3.3 Grootverbruikers in de foodindustrie

In deze paragraaf wordt het begrip ‘grootverbruikers in de foodindustrie’ afgebakend. Dit is gedaan aan de hand van bestaande literatuur.

De Vlieger et al. (1999) gaan in op het grootverbruik in de foodindustrie. Ze noemen dat naast de term restaurants ook de term ‘food service industry’ wordt gebruikt. De term food service industry omvat naast het buitenhuishoudelijk gebruik ook het binnenhuishoudelijk gebruik van door derden bereide voedsel (Van Gaasbeek, 1996 in de Vlieger et al., 1999). Daarnaast benoemen de Vlieger et al. (1999) dat bij buitenhuishoudelijk gebruik kan worden gedacht aan: eten bij restaurants,

fastfoodketens, snackbars, lunchrooms, treinen, vliegtuigen, bedrijfsrestaurants en schoolkantines. Theoretisch gezien horen sociale instellingen en ziekenhuizen ook tot deze categorie.

De Rabobank (2014) geeft een iets andere indeling dan de Vlieger et al. (1999). De Rabobank (2014) maakt binnen de sector horeca en recreatie onderscheid in restaurants en cafetaria’s en kleine eetwarenverstrekkers. Restaurants zijn horeca bedrijven die zich richten op de bereiding en verkoop van maaltijden (Rabobank, 2014). Café-restaurants, bistro’s en wegrestaurants vallen volgens de Rabobank ook onder deze maaltijdverstrekkers. Een restaurant kan een onderdeel zijn van een hotel. Daarnaast wordt er onderscheid gemaakt in het type keuken.

Kenniscentrum horeca (2014) gaat in tegen stelling tot de andere auteurs specifieker in op de definitie van een restaurant. Volgens Kenniscentrum Horeca (2014) werd tot 2000 in de drank- en horecawet aangegeven dat een restaurantbedrijf een horecabedrijf is die alcoholhoudende drank schenkt voor gebruik ter plaatse tezamen met de verstrekking van maaltijden.
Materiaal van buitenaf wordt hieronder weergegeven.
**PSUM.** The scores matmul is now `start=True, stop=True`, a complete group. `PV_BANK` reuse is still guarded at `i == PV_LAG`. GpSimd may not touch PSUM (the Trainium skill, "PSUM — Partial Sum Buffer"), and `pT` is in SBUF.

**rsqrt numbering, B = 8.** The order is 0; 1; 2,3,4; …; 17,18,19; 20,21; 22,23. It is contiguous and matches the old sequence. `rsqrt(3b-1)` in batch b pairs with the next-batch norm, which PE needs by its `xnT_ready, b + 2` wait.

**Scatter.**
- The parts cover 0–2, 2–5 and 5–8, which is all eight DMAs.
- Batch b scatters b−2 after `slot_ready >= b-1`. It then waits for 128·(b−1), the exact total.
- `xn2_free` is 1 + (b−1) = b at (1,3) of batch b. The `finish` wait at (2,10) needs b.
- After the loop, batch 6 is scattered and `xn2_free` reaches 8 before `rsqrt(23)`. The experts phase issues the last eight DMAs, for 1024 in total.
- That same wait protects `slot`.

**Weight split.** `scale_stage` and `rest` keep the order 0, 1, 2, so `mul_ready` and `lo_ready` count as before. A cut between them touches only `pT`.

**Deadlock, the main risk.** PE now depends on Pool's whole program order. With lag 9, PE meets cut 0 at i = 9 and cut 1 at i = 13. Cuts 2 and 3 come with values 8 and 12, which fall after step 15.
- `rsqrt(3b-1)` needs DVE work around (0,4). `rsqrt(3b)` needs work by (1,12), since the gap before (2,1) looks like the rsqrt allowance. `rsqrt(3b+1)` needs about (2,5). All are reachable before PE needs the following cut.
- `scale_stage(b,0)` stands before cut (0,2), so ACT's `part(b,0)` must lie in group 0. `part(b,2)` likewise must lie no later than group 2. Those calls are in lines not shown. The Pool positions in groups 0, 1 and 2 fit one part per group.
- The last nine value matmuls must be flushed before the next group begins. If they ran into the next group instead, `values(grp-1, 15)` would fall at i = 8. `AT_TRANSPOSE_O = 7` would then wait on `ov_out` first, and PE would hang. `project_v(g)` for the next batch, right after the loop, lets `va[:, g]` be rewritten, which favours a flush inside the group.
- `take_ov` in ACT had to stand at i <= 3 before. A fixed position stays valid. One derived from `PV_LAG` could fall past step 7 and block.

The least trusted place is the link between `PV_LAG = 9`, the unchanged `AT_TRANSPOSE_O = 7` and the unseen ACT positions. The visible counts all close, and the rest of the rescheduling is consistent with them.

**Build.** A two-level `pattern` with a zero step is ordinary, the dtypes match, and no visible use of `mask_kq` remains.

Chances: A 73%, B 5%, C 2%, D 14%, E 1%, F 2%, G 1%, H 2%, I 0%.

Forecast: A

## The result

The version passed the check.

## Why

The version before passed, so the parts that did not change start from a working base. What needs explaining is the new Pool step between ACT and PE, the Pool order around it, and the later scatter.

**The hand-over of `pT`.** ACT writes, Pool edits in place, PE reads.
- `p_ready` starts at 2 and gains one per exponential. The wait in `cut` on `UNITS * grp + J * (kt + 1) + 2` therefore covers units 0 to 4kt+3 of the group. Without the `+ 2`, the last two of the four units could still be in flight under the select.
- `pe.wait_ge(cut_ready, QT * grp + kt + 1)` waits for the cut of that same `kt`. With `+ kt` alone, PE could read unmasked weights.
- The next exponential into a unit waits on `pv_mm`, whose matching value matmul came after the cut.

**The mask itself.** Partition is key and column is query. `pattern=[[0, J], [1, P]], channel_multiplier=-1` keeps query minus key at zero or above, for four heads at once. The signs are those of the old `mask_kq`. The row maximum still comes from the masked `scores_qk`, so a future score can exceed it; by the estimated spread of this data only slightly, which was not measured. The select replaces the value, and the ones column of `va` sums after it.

Vanaf 2000 wordt er geen onderscheid meer gemaakt in een café- en restaurantbedrijf, maar zijn de begrippen maaltijd en restaurantbezoek van belang voor de definiëring. Onder maaltijd wordt verstaan “Een geheel van warme gerechten, hetwelk tenminste bestaat uit de volgende drie, niet met elkaar gemengde bestanddelen: vlees, vis, gevogelte of wild, groente en aardappelen, rijst of meelspijzen”. Als de bedrijfsvoering zich hier op richt is er sprake van een restaurant en van restaurantbezoek. Wanneer een bedrijf gericht is op het verstrekken van kleine maaltijden en/of dranken, zoals in een lunchroom of pannenkoekenhuis, is er geen sprake van een restaurant.

Volgens Bureau Eerlijke Mededinging (2014) en Kenniscentrumhoreca (2014) wordt met catering bedoeld “Het bedrijfsmatig in opdracht verstrekken van gerechten en dranken voor gebruik elders”. Er kan onderscheid worden gemaakt in contractcatering en partycatering. Bij contractcatering valt te denken aan de catering voor bedrijven, zorginstellingen en scholen. Party catering is het verlenen van catering op diensten of feesten van particulieren. De maaltijden bij zorginstellingen worden veelal verstrekt door middel van catering.

De conclusie is dat grootverbruikers in de foodindustrie bedrijven zijn die de maaltijden van zowel binnen- als buitenshuis consumptie verzorgen. Het zijn restaurants, kleine maaltijdverstrekkers, party- en contractcatering bedrijven.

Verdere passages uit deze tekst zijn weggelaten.